- _Brief_: Your reply should be the full listing, copied exactly.

·····

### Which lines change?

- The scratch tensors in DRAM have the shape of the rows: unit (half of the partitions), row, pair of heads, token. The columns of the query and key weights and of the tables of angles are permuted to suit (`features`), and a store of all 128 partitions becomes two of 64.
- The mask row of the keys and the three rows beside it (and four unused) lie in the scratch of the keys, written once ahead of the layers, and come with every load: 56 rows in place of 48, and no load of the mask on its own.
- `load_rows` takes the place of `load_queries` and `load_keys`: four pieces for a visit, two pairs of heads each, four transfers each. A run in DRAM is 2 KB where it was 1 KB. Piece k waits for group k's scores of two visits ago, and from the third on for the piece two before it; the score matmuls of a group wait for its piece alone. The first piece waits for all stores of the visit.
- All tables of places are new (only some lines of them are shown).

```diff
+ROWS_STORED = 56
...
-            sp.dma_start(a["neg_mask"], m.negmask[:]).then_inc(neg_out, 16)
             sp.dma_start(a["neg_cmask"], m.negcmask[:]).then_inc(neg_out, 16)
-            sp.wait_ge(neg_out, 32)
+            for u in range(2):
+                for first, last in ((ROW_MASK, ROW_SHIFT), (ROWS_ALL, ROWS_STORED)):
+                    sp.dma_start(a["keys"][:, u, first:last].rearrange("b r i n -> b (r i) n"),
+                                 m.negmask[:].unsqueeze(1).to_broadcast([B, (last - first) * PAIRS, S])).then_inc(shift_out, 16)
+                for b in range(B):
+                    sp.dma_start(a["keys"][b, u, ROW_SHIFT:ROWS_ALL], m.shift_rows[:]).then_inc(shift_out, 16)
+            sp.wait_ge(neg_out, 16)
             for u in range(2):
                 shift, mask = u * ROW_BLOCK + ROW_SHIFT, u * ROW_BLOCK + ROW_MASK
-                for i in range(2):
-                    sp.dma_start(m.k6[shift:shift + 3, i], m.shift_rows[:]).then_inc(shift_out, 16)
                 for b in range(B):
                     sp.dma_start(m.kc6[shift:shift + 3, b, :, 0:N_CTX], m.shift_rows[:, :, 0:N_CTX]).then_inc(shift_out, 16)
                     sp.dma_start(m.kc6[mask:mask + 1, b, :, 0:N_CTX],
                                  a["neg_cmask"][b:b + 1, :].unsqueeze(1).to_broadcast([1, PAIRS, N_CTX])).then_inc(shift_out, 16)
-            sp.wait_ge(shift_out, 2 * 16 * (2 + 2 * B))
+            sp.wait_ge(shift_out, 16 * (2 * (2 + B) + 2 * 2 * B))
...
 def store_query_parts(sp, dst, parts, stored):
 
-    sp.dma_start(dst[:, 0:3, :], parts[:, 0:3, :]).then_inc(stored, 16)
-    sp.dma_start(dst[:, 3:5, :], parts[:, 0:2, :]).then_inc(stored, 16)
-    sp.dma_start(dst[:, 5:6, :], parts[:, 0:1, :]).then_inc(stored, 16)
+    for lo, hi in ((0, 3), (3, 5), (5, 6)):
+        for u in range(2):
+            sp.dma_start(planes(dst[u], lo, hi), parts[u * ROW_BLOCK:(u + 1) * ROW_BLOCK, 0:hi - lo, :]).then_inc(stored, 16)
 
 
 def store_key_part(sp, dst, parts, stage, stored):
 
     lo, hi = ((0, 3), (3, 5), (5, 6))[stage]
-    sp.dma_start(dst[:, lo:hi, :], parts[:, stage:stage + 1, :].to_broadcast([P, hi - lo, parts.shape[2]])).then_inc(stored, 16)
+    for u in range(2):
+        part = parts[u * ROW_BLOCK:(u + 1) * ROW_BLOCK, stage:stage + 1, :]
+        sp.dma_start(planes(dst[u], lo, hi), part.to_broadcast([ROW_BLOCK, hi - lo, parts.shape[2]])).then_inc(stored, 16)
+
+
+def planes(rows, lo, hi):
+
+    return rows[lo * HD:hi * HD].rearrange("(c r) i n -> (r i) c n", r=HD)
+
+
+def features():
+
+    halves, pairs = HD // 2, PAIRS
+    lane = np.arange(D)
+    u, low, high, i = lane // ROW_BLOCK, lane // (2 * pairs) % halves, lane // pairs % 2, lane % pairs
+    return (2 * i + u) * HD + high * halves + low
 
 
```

·····

- _Solution below_:
### Which lines change?

- The scratch tensors in DRAM have the shape of the rows: unit (half of the partitions), row, pair of heads, token. The columns of the query and key weights and of the tables of angles are permuted to suit (`features`), and a store of all 128 partitions becomes two of 64.
- The mask row of the keys and the three rows beside it (and four unused) lie in the scratch of the keys, written once ahead of the layers, and come with every load: 56 rows in place of 48, and no load of the mask on its own.
- `load_rows` takes the place of `load_queries` and `load_keys`: four pieces for a visit, two pairs of heads each, four transfers each. A run in DRAM is 2 KB where it was 1 KB. Piece k waits for group k's scores of two visits ago, and from the third on for the piece two before it; the score matmuls of a group wait for its piece alone. The first piece waits for all stores of the visit.
- All tables of places are new (only some lines of them are shown).

```diff
+ROWS_STORED = 56
...
-            sp.dma_start(a["neg_mask"], m.negmask[:]).then_inc(neg_out, 16)
             sp.dma_start(a["neg_cmask"], m.negcmask[:]).then_inc(neg_out, 16)
-            sp.wait_ge(neg_out, 32)
+            for u in range(2):
+                for first, last in ((ROW_MASK, ROW_SHIFT), (ROWS_ALL, ROWS_STORED)):
+                    sp.dma_start(a["keys"][:, u, first:last].rearrange("b r i n -> b (r i) n"),
+                                 m.negmask[:].unsqueeze(1).to_broadcast([B, (last - first) * PAIRS, S])).then_inc(shift_out, 16)
+                for b in range(B):
+                    sp.dma_start(a["keys"][b, u, ROW_SHIFT:ROWS_ALL], m.shift_rows[:]).then_inc(shift_out, 16)
+            sp.wait_ge(neg_out, 16)
             for u in range(2):
                 shift, mask = u * ROW_BLOCK + ROW_SHIFT, u * ROW_BLOCK + ROW_MASK
-                for i in range(2):
-                    sp.dma_start(m.k6[shift:shift + 3, i], m.shift_rows[:]).then_inc(shift_out, 16)
                 for b in range(B):
                     sp.dma_start(m.kc6[shift:shift + 3, b, :, 0:N_CTX], m.shift_rows[:, :, 0:N_CTX]).then_inc(shift_out, 16)
                     sp.dma_start(m.kc6[mask:mask + 1, b, :, 0:N_CTX],
                                  a["neg_cmask"][b:b + 1, :].unsqueeze(1).to_broadcast([1, PAIRS, N_CTX])).then_inc(shift_out, 16)
-            sp.wait_ge(shift_out, 2 * 16 * (2 + 2 * B))
+            sp.wait_ge(shift_out, 16 * (2 * (2 + B) + 2 * 2 * B))
...
 def store_query_parts(sp, dst, parts, stored):
 
-    sp.dma_start(dst[:, 0:3, :], parts[:, 0:3, :]).then_inc(stored, 16)
-    sp.dma_start(dst[:, 3:5, :], parts[:, 0:2, :]).then_inc(stored, 16)
-    sp.dma_start(dst[:, 5:6, :], parts[:, 0:1, :]).then_inc(stored, 16)
+    for lo, hi in ((0, 3), (3, 5), (5, 6)):
+        for u in range(2):
+            sp.dma_start(planes(dst[u], lo, hi), parts[u * ROW_BLOCK:(u + 1) * ROW_BLOCK, 0:hi - lo, :]).then_inc(stored, 16)
 
 
 def store_key_part(sp, dst, parts, stage, stored):
 
     lo, hi = ((0, 3), (3, 5), (5, 6))[stage]
-    sp.dma_start(dst[:, lo:hi, :], parts[:, stage:stage + 1, :].to_broadcast([P, hi - lo, parts.shape[2]])).then_inc(stored, 16)
+    for u in range(2):
+        part = parts[u * ROW_BLOCK:(u + 1) * ROW_BLOCK, stage:stage + 1, :]
+        sp.dma_start(planes(dst[u], lo, hi), part.to_broadcast([ROW_BLOCK, hi - lo, parts.shape[2]])).then_inc(stored, 16)
+
+
+def planes(rows, lo, hi):
+
+    return rows[lo * HD:hi * HD].rearrange("(c r) i n -> (r i) c n", r=HD)
+
+
+def features():
+
+    halves, pairs = HD // 2, PAIRS
+    lane = np.arange(D)
+    u, low, high, i = lane // ROW_BLOCK, lane // (2 * pairs) % halves, lane // pairs % 2, lane % pairs
+    return (2 * i + u) * HD + high * halves + low
 
 
```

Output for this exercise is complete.